If states choose not to increase Medicaid coverage for their population, the report stresses that it is vital to find other alternative solutions to address the healthcare needs of the population lacking health insurance.

“If your state hasn’t expanded Medicaid, your income is below the federal poverty level, and you don't qualify for Medicaid under your state's current rules, you won’t qualify for either health insurance savings program: Medicaid coverage or savings on a private health plan bought through the Marketplace,” HealthCare.gov explained the potential consequences and coverage gap that occurs when states don’t expand Medicaid.

Currently, only 31 states have adopted Medicaid expansion, 16 states and Washington D.C. have established state-based health insurance exchanges, and 15 states have incorporated federally-facilitated or partnership health insurance marketplace.

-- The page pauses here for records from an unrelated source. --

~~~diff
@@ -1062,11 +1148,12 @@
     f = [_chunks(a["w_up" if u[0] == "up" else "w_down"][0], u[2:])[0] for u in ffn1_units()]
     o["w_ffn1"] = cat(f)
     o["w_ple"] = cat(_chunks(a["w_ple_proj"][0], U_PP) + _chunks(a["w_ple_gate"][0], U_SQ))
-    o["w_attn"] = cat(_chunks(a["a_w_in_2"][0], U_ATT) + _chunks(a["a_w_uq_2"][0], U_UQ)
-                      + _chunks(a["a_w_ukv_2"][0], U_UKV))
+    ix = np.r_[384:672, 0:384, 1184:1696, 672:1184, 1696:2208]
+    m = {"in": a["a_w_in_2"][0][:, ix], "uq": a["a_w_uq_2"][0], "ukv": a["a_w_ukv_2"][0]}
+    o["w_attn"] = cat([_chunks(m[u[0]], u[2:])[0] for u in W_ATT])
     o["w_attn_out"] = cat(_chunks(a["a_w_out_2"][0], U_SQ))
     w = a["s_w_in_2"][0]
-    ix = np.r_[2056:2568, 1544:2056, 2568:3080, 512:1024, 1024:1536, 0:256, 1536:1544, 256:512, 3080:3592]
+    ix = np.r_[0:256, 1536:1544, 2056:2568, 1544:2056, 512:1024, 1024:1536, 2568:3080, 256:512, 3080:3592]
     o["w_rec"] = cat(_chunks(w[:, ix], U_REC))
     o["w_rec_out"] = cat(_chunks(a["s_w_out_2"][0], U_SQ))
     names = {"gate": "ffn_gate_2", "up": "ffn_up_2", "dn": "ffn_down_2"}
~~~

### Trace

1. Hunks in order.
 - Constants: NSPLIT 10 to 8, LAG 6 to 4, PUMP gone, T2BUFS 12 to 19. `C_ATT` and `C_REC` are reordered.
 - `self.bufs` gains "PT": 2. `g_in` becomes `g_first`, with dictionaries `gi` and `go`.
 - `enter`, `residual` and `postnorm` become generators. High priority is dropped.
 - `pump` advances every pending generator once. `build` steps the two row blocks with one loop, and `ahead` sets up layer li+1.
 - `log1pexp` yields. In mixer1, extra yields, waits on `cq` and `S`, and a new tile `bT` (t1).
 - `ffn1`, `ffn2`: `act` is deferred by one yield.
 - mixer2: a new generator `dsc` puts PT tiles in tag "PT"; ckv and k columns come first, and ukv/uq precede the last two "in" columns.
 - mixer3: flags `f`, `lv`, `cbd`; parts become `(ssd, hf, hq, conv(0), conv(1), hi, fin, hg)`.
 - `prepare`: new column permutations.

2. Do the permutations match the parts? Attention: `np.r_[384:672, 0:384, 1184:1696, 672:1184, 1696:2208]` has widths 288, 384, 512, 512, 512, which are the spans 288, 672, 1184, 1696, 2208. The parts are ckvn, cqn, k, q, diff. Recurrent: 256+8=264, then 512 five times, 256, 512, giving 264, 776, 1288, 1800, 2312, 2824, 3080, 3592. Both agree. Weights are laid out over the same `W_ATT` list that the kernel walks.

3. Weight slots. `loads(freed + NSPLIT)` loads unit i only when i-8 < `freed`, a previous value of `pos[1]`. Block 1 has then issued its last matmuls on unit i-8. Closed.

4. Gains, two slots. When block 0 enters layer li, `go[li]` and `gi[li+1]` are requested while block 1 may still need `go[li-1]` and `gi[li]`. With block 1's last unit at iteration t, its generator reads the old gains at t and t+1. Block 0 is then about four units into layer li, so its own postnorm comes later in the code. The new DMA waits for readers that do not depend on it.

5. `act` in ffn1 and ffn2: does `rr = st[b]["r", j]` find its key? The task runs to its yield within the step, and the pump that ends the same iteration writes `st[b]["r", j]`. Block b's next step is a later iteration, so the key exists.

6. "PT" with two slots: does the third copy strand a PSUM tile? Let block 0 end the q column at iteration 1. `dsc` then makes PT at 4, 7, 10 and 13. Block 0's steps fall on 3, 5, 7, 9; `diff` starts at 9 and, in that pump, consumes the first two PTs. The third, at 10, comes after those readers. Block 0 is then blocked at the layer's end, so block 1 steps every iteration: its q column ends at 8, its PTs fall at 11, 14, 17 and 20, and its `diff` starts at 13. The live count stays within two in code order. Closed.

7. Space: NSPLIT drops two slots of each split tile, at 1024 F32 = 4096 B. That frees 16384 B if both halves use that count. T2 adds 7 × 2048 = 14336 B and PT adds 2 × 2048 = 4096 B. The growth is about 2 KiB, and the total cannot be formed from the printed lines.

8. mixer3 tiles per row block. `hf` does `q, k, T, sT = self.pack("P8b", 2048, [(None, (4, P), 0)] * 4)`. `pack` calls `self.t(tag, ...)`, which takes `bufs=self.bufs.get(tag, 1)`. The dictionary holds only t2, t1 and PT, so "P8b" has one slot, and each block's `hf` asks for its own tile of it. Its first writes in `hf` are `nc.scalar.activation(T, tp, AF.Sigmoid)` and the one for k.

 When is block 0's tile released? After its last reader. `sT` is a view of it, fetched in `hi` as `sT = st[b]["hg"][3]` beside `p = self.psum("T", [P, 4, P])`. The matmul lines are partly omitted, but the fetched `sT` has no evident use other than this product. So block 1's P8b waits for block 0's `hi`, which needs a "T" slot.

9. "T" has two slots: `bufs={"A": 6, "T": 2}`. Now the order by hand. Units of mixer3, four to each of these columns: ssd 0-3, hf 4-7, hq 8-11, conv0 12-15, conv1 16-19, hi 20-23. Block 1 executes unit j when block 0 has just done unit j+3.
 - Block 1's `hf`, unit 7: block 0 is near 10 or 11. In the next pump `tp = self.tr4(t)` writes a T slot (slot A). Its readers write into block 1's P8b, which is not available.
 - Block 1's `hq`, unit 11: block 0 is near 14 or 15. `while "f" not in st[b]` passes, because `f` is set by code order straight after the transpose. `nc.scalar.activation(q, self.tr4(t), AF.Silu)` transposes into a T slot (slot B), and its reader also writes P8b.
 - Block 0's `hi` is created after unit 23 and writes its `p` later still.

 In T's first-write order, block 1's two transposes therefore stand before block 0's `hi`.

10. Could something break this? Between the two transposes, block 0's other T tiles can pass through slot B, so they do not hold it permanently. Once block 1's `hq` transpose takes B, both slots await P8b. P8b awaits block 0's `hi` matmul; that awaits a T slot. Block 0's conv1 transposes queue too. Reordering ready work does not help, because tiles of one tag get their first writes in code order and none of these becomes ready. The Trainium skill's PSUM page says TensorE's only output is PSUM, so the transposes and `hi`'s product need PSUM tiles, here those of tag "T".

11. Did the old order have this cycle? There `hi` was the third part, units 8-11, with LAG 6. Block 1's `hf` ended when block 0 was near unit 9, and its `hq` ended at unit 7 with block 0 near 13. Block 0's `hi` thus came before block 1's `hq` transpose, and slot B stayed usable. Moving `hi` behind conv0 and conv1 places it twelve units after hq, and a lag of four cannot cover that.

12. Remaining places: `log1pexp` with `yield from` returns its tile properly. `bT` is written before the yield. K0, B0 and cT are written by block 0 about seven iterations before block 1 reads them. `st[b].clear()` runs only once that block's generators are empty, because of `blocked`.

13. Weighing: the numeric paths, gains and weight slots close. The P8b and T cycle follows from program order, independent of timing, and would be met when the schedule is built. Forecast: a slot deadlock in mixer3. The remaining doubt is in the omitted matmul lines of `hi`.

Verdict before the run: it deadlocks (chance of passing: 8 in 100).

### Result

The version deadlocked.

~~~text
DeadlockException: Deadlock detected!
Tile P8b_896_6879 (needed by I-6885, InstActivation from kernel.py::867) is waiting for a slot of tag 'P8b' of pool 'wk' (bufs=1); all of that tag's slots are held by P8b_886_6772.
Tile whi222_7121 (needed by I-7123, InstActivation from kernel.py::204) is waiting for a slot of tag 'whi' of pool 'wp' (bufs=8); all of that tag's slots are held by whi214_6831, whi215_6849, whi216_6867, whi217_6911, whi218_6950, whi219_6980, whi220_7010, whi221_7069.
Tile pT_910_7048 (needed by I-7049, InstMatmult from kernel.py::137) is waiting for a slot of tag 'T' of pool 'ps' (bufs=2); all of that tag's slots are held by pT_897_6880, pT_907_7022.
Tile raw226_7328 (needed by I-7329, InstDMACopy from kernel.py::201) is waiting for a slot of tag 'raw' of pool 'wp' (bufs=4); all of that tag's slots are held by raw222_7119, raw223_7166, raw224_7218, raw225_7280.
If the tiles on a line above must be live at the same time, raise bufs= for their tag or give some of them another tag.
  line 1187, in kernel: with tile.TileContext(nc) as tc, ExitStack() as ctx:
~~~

The figure below from the Henry J. Kaiser Family Foundation illustrates how 20 states are foregoing Medicaid expansion in their region.

Uninsured rates plummet due to Affordable Care Act

While there have been concerns surrounding the implementation of health insurance exchanges and Medicaid expansion, there is no arguing that the provisions of the Patient Protection and Affordable Care Act has led to a significant reduction in the number of uninsured individuals throughout the nation.

A Gallup poll shows that Arkansas and Kentucky top other states with regard to the highest drop in the number of their uninsured residents since the Affordable Care Act was implemented in 2014.

Arkansas had a 22.5 percent rate of uninsured throughout the state in 2013, but this dropped to 9.1 percent in 2015. Kentucky had a rate of 20.4 percent on uninsured two years ago and this fell to 9.0 percent during the first half of 2015. Oregon, Rhode Island, and Washington also saw a drop of at least 10 percentage points in the rate of their uninsured over the last two years.

The survey results also show that seven out of the 10 states that garnered the greatest reduction in uninsured rates across the country have implemented Medicaid expansion as well as either a state-based health insurance exchange or a state-federal partnership.

“Collectively, the uninsured rate in states that have chosen to expand Medicaid and set up their own state exchanges or partnerships in the health insurance marketplace has declined significantly more since 2013 than the rate in states that did not take these steps,” the Gallup survey found.

“The uninsured rate declined 7.1 points in the 22 states that implemented both of these measures by Dec. 31, 2014, compared with a 5.3-point drop across the 28 states that had implemented only one or neither of these actions.”

Clearly, despite the cost issues associated with some of the Affordable Care Act’s provisions, it does lead to greater healthcare coverage across the nation and increases access to medical care among low-income families.